Please take the entries below from the first line through the line containing "as they were." and repeat them exactly, leaving out everything after.

^^^^^^^^^^^^^^^^

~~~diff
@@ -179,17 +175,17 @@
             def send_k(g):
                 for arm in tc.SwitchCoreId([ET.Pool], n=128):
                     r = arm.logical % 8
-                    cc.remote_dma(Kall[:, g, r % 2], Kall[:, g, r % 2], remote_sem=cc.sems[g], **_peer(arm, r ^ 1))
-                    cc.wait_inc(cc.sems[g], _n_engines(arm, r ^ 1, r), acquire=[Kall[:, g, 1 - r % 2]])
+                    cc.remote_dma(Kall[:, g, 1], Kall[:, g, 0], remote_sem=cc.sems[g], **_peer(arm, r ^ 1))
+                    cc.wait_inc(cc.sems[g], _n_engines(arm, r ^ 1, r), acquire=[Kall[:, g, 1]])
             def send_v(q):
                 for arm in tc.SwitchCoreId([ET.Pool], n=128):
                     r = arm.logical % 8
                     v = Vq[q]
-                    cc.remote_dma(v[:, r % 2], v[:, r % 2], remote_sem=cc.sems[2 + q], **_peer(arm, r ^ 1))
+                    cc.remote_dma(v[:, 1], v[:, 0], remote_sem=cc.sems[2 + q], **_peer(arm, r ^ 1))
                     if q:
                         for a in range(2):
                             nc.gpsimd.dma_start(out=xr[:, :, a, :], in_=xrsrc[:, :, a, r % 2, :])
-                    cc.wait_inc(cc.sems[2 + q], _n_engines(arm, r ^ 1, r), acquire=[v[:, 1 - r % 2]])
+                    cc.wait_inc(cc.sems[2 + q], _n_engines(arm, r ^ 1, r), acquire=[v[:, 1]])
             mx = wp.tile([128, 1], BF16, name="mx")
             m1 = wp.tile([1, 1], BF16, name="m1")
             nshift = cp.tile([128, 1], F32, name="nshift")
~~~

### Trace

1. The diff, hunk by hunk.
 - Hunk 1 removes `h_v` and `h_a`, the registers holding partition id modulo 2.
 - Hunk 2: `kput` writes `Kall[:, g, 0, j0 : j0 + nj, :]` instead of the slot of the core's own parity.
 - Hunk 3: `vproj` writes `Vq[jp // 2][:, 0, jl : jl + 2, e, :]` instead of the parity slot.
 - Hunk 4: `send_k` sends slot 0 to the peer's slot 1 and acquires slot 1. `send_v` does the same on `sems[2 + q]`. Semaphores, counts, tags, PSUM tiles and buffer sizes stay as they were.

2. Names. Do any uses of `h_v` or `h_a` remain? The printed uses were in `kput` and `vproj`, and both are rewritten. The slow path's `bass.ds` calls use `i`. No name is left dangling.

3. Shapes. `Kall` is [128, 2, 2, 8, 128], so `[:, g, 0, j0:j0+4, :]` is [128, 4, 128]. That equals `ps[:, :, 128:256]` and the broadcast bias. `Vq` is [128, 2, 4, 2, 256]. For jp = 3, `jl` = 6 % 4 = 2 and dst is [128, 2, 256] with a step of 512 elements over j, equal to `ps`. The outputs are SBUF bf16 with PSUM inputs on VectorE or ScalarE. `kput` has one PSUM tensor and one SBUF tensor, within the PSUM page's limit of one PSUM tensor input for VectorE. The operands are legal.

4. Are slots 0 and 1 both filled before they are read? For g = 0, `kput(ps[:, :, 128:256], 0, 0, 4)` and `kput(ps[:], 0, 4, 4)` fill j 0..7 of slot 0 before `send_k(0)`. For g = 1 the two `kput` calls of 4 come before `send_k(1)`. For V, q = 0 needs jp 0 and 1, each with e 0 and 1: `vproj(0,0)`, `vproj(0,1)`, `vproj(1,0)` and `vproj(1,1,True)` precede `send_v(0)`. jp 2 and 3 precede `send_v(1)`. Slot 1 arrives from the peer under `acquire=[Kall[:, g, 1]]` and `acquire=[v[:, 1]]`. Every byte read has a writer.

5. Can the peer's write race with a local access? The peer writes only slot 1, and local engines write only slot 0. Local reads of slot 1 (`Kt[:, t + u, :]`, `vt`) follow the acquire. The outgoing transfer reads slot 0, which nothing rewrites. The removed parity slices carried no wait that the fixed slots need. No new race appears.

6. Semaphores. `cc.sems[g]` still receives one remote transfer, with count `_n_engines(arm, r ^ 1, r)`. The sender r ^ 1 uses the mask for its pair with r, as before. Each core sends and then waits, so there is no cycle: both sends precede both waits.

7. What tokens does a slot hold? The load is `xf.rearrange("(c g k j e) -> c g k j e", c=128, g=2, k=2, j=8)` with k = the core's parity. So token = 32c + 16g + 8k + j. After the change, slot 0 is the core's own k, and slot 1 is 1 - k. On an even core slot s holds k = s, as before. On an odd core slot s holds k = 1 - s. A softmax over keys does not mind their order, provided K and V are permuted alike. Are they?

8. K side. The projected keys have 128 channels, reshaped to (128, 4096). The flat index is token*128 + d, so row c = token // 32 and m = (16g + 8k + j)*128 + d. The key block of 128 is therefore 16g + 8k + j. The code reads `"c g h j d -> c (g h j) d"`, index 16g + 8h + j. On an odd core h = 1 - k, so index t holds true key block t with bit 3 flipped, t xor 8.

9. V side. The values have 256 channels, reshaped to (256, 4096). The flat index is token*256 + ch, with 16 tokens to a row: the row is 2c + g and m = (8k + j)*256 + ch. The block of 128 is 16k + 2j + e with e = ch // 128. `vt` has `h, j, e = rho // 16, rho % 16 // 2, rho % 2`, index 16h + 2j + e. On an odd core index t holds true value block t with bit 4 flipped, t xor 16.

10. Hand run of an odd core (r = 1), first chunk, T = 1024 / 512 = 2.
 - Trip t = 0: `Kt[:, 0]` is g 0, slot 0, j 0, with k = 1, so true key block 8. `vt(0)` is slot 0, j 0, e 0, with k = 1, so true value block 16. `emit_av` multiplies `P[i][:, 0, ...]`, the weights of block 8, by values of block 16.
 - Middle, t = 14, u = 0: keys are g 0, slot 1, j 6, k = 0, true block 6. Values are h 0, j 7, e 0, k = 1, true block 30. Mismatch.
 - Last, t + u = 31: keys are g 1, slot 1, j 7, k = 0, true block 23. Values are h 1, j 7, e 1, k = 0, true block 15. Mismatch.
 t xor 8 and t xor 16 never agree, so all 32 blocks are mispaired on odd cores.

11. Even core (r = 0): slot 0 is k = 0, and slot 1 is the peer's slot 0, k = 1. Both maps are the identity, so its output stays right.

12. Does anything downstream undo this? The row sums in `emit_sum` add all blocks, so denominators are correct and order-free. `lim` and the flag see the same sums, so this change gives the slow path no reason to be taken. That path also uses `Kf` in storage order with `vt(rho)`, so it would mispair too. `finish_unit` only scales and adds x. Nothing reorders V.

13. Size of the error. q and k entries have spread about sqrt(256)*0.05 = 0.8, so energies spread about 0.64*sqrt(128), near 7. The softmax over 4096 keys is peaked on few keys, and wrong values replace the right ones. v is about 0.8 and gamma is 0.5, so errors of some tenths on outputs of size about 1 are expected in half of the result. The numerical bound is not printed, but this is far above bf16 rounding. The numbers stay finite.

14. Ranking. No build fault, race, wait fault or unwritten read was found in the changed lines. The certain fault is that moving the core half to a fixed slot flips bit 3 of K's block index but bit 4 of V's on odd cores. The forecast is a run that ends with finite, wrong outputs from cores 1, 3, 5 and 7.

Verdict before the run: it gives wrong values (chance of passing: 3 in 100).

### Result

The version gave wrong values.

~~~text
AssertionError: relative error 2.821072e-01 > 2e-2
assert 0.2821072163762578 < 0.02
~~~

^^^^^^^^^^^^^^^^

» Problem solution
~~~diff
@@ -179,17 +175,17 @@
             def send_k(g):
                 for arm in tc.SwitchCoreId([ET.Pool], n=128):
                     r = arm.logical % 8
-                    cc.remote_dma(Kall[:, g, r % 2], Kall[:, g, r % 2], remote_sem=cc.sems[g], **_peer(arm, r ^ 1))
-                    cc.wait_inc(cc.sems[g], _n_engines(arm, r ^ 1, r), acquire=[Kall[:, g, 1 - r % 2]])
+                    cc.remote_dma(Kall[:, g, 1], Kall[:, g, 0], remote_sem=cc.sems[g], **_peer(arm, r ^ 1))
+                    cc.wait_inc(cc.sems[g], _n_engines(arm, r ^ 1, r), acquire=[Kall[:, g, 1]])
             def send_v(q):
                 for arm in tc.SwitchCoreId([ET.Pool], n=128):
                     r = arm.logical % 8
                     v = Vq[q]
-                    cc.remote_dma(v[:, r % 2], v[:, r % 2], remote_sem=cc.sems[2 + q], **_peer(arm, r ^ 1))
+                    cc.remote_dma(v[:, 1], v[:, 0], remote_sem=cc.sems[2 + q], **_peer(arm, r ^ 1))
                     if q:
                         for a in range(2):
                             nc.gpsimd.dma_start(out=xr[:, :, a, :], in_=xrsrc[:, :, a, r % 2, :])
-                    cc.wait_inc(cc.sems[2 + q], _n_engines(arm, r ^ 1, r), acquire=[v[:, 1 - r % 2]])
+                    cc.wait_inc(cc.sems[2 + q], _n_engines(arm, r ^ 1, r), acquire=[v[:, 1]])
             mx = wp.tile([128, 1], BF16, name="mx")
             m1 = wp.tile([1, 1], BF16, name="m1")
             nshift = cp.tile([128, 1], F32, name="nshift")
~~~

### Trace

1. The diff, hunk by hunk.
 - Hunk 1 removes `h_v` and `h_a`, the registers holding partition id modulo 2.
 - Hunk 2: `kput` writes `Kall[:, g, 0, j0 : j0 + nj, :]` instead of the slot of the core's own parity.
 - Hunk 3: `vproj` writes `Vq[jp // 2][:, 0, jl : jl + 2, e, :]` instead of the parity slot.
 - Hunk 4: `send_k` sends slot 0 to the peer's slot 1 and acquires slot 1. `send_v` does the same on `sems[2 + q]`. Semaphores, counts, tags, PSUM tiles and buffer sizes stay as they were.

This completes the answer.